DATA FOR REVIEW START
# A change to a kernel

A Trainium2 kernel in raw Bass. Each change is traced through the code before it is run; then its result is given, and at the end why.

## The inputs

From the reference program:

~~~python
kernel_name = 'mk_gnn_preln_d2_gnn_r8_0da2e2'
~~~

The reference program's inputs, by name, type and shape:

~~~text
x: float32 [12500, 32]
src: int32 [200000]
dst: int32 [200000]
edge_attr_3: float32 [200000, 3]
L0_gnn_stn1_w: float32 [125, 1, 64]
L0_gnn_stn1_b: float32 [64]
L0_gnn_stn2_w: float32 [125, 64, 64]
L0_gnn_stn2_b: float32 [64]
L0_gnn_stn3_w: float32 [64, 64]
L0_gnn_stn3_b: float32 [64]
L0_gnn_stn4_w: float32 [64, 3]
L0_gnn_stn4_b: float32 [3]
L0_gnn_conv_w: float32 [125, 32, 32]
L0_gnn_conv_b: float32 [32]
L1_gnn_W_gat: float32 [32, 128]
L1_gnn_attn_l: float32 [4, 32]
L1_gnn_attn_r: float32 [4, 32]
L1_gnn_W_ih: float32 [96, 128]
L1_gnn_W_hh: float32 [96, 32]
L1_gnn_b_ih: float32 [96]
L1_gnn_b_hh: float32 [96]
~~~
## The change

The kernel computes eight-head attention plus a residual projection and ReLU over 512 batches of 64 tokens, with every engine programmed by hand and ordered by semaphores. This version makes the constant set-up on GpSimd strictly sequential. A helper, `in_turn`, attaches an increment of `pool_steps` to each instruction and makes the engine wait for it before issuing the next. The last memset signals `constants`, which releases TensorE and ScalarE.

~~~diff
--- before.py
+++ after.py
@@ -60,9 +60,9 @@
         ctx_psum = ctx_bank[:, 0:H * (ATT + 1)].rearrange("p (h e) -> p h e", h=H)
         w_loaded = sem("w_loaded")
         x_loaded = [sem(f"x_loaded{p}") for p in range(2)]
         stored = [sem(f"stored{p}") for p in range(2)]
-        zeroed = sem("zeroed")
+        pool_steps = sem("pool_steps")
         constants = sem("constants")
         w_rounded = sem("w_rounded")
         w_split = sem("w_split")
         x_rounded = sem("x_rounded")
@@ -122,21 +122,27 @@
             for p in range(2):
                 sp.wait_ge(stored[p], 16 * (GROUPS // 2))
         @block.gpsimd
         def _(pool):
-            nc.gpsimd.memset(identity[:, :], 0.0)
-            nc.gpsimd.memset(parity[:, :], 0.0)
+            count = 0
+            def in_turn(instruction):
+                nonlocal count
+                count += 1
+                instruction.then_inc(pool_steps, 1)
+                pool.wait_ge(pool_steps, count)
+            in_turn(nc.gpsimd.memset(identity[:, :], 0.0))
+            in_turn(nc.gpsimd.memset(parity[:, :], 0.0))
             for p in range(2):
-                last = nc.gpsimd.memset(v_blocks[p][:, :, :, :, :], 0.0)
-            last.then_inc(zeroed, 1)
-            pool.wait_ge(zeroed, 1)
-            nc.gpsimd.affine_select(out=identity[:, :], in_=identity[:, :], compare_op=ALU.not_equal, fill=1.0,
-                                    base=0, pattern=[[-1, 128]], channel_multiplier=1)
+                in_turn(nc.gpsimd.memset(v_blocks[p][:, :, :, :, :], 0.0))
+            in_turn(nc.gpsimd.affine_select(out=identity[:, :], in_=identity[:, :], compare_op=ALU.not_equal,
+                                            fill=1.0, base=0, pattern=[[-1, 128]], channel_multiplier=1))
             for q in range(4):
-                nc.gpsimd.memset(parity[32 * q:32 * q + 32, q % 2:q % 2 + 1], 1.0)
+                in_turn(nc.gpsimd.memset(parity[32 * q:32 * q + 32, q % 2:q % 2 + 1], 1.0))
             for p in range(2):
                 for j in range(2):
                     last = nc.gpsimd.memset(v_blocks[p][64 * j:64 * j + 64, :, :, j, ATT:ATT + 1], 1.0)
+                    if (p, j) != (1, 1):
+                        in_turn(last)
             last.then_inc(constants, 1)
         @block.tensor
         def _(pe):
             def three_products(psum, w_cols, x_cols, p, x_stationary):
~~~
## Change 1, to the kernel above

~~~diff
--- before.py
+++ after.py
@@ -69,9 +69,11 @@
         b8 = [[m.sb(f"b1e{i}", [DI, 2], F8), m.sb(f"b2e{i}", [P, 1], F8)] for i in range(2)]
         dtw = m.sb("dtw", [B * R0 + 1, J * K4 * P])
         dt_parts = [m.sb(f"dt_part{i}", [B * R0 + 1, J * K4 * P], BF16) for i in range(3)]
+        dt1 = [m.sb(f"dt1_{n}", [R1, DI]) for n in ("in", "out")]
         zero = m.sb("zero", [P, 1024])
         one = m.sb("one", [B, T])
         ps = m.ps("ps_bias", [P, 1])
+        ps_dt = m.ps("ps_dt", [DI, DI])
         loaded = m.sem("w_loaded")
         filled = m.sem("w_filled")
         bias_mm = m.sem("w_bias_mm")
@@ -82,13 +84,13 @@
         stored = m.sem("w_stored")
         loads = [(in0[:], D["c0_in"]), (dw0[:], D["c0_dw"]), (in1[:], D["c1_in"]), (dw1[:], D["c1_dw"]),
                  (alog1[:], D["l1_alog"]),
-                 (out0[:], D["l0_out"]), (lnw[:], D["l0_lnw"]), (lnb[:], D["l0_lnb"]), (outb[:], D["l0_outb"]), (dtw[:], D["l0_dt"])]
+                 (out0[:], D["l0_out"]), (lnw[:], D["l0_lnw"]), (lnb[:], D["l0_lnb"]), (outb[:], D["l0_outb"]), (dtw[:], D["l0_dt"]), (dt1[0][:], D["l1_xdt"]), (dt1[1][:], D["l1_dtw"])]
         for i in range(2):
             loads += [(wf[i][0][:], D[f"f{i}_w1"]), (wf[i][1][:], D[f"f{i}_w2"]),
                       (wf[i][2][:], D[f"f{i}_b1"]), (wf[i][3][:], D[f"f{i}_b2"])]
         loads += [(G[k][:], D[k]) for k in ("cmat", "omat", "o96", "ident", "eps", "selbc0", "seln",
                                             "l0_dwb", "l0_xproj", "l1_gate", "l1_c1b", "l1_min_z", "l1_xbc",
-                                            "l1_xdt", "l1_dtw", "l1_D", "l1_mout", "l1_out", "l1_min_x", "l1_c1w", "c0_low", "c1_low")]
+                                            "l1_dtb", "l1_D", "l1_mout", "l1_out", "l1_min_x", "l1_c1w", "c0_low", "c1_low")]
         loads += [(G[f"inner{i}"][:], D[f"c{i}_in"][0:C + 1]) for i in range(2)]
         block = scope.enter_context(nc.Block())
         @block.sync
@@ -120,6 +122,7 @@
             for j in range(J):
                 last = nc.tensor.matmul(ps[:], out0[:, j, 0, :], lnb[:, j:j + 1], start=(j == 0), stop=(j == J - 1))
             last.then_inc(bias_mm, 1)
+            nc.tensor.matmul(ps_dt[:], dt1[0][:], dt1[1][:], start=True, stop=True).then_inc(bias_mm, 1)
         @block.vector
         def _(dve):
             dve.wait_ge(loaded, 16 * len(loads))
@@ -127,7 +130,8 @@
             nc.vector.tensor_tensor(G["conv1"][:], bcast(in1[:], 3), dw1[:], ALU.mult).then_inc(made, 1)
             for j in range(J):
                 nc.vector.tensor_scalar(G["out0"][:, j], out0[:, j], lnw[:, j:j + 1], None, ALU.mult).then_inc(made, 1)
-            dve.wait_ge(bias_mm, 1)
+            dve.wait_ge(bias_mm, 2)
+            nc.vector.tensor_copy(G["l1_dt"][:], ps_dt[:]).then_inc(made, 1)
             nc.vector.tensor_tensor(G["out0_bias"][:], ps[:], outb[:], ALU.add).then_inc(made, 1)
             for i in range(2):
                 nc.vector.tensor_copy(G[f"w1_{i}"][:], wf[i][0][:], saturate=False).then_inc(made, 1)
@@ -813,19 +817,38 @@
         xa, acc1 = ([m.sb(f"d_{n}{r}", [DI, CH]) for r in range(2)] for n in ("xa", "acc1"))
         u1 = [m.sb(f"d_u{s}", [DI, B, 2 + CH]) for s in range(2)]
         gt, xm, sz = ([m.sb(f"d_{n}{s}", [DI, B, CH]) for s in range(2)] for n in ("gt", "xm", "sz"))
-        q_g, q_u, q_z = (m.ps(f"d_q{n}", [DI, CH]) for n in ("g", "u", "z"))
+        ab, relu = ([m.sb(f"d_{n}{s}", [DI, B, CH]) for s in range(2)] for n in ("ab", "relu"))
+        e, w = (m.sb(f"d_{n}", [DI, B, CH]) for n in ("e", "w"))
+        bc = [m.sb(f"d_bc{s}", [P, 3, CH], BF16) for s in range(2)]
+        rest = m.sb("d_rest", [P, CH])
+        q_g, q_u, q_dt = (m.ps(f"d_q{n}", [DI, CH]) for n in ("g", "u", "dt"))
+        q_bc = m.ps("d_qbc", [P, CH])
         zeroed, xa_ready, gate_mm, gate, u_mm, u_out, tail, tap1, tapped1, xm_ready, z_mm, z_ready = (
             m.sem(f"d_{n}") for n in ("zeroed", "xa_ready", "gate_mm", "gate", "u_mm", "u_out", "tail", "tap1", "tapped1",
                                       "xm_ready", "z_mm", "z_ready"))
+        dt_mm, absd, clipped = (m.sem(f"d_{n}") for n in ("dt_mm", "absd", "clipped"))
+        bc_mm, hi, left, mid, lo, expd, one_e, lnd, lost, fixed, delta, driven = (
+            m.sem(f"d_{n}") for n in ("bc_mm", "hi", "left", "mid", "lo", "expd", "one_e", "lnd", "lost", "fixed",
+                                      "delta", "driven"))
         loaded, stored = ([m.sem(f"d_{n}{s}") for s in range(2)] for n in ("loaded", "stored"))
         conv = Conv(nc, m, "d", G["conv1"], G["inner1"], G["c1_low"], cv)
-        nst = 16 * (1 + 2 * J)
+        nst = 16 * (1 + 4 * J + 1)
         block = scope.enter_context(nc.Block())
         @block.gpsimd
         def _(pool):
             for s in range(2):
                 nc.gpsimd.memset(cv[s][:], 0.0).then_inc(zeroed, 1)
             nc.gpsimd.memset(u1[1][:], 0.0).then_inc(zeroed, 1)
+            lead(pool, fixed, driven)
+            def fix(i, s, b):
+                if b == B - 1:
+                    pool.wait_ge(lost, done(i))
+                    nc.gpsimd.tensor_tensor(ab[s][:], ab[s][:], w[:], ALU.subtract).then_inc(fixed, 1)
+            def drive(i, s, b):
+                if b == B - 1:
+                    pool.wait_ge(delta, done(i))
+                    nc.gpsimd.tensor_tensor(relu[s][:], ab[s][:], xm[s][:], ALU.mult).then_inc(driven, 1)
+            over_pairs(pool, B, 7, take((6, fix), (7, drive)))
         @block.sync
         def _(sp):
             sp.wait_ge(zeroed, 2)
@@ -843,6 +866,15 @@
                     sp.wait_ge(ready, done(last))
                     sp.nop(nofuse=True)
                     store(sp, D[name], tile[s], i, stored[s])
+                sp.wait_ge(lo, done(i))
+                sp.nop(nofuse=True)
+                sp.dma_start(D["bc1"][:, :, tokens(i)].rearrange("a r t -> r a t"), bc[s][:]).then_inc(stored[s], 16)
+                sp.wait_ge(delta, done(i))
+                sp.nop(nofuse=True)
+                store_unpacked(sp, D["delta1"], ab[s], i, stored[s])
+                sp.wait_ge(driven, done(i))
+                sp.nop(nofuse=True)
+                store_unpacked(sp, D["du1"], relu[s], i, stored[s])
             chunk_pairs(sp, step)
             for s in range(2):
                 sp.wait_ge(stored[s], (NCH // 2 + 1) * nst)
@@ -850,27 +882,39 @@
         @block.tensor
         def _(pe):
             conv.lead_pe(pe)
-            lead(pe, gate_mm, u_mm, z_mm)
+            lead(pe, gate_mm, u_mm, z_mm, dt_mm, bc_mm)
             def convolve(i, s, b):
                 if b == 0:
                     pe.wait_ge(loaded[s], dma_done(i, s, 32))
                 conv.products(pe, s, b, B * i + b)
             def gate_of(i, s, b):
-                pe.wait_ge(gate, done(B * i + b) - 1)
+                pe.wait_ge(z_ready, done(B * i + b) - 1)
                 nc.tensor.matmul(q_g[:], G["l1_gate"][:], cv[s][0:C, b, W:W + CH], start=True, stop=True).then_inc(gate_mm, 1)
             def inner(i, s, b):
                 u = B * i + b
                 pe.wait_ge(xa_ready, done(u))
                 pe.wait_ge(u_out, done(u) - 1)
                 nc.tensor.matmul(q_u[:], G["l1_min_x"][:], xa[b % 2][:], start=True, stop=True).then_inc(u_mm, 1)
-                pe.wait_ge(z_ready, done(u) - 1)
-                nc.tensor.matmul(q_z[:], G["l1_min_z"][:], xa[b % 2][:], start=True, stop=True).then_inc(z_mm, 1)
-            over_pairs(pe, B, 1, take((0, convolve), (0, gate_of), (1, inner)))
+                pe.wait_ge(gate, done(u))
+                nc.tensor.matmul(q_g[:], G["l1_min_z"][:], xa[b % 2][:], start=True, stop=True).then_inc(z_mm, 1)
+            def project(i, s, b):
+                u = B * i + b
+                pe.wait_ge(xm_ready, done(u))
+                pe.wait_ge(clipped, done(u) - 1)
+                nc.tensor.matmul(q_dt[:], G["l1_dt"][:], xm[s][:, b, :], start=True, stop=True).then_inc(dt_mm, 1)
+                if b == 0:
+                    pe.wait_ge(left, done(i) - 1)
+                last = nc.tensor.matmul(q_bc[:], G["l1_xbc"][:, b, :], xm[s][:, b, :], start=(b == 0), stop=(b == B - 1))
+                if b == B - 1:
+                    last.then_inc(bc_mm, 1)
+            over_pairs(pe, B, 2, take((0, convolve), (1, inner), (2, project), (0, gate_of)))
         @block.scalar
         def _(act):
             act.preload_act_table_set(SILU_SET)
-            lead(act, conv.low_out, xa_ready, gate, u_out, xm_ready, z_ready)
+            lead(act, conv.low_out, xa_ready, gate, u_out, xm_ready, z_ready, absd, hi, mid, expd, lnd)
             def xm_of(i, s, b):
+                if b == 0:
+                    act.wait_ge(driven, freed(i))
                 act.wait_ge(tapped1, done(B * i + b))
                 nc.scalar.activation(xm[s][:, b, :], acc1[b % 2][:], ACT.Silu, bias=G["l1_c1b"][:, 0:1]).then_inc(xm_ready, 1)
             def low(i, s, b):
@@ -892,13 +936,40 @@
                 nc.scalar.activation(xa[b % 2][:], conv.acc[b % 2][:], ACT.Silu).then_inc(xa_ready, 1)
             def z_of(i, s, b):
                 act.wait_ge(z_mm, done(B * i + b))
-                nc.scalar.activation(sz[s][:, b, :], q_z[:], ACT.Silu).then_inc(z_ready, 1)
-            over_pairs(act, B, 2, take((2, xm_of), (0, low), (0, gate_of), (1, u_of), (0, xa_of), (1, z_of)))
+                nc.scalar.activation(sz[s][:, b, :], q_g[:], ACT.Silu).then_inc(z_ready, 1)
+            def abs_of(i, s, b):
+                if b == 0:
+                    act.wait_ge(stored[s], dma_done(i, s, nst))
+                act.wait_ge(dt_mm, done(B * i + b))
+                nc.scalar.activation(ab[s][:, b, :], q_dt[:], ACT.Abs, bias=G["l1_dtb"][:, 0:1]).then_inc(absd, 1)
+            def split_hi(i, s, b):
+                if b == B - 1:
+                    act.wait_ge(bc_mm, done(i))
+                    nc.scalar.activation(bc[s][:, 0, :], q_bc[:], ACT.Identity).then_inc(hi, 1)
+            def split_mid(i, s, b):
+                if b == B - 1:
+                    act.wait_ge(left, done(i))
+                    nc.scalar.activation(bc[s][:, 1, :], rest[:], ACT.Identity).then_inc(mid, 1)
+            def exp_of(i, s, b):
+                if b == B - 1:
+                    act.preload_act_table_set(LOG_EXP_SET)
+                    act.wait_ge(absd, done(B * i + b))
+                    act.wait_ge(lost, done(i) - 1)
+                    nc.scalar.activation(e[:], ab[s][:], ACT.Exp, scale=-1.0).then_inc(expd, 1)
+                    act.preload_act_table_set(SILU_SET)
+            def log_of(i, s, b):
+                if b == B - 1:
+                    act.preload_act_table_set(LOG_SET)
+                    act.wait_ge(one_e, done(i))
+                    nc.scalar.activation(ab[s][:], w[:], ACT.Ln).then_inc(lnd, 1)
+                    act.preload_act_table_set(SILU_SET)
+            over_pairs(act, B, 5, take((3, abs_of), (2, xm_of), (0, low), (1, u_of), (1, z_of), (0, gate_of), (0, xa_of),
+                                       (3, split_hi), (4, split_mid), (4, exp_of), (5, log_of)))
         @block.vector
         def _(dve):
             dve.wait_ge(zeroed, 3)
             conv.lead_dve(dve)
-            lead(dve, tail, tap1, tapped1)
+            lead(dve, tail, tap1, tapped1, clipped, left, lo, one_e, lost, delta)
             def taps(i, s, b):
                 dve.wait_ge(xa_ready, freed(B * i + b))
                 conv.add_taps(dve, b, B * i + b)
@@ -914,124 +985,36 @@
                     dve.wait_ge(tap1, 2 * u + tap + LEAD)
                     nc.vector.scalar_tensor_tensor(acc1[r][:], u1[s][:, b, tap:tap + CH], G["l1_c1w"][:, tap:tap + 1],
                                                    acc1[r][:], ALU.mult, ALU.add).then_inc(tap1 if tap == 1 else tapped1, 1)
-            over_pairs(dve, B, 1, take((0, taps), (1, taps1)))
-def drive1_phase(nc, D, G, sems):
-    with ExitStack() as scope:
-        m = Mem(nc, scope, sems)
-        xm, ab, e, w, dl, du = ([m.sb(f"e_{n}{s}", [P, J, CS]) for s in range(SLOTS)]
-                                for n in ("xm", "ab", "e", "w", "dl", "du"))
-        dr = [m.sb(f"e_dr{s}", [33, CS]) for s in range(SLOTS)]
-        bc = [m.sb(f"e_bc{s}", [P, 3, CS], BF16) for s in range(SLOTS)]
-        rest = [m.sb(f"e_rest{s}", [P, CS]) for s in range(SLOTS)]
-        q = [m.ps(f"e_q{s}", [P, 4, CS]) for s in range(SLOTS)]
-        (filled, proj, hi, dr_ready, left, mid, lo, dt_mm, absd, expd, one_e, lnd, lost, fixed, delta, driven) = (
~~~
DATA FOR REVIEW END
• [THE TASK]
Print only these lines, please. They run from the start of the entries above to the line containing "L0_gnn_stn1_b: float32 [64]", both ends included, and must match exactly.

• [RESPONSE AREA]
# A change to a kernel

A Trainium2 kernel in raw Bass. Each change is traced through the code before it is run; then its result is given, and at the end why.

## The inputs

From the reference program:

~~~python
kernel_name = 'mk_gnn_preln_d2_gnn_r8_0da2e2'
~~~

The reference program's inputs, by name, type and shape:

~~~text
x: float32 [12500, 32]
src: int32 [200000]
dst: int32 [200000]
edge_attr_3: float32 [200000, 3]
L0_gnn_stn1_w: float32 [125, 1, 64]
L0_gnn_stn1_b: float32 [64]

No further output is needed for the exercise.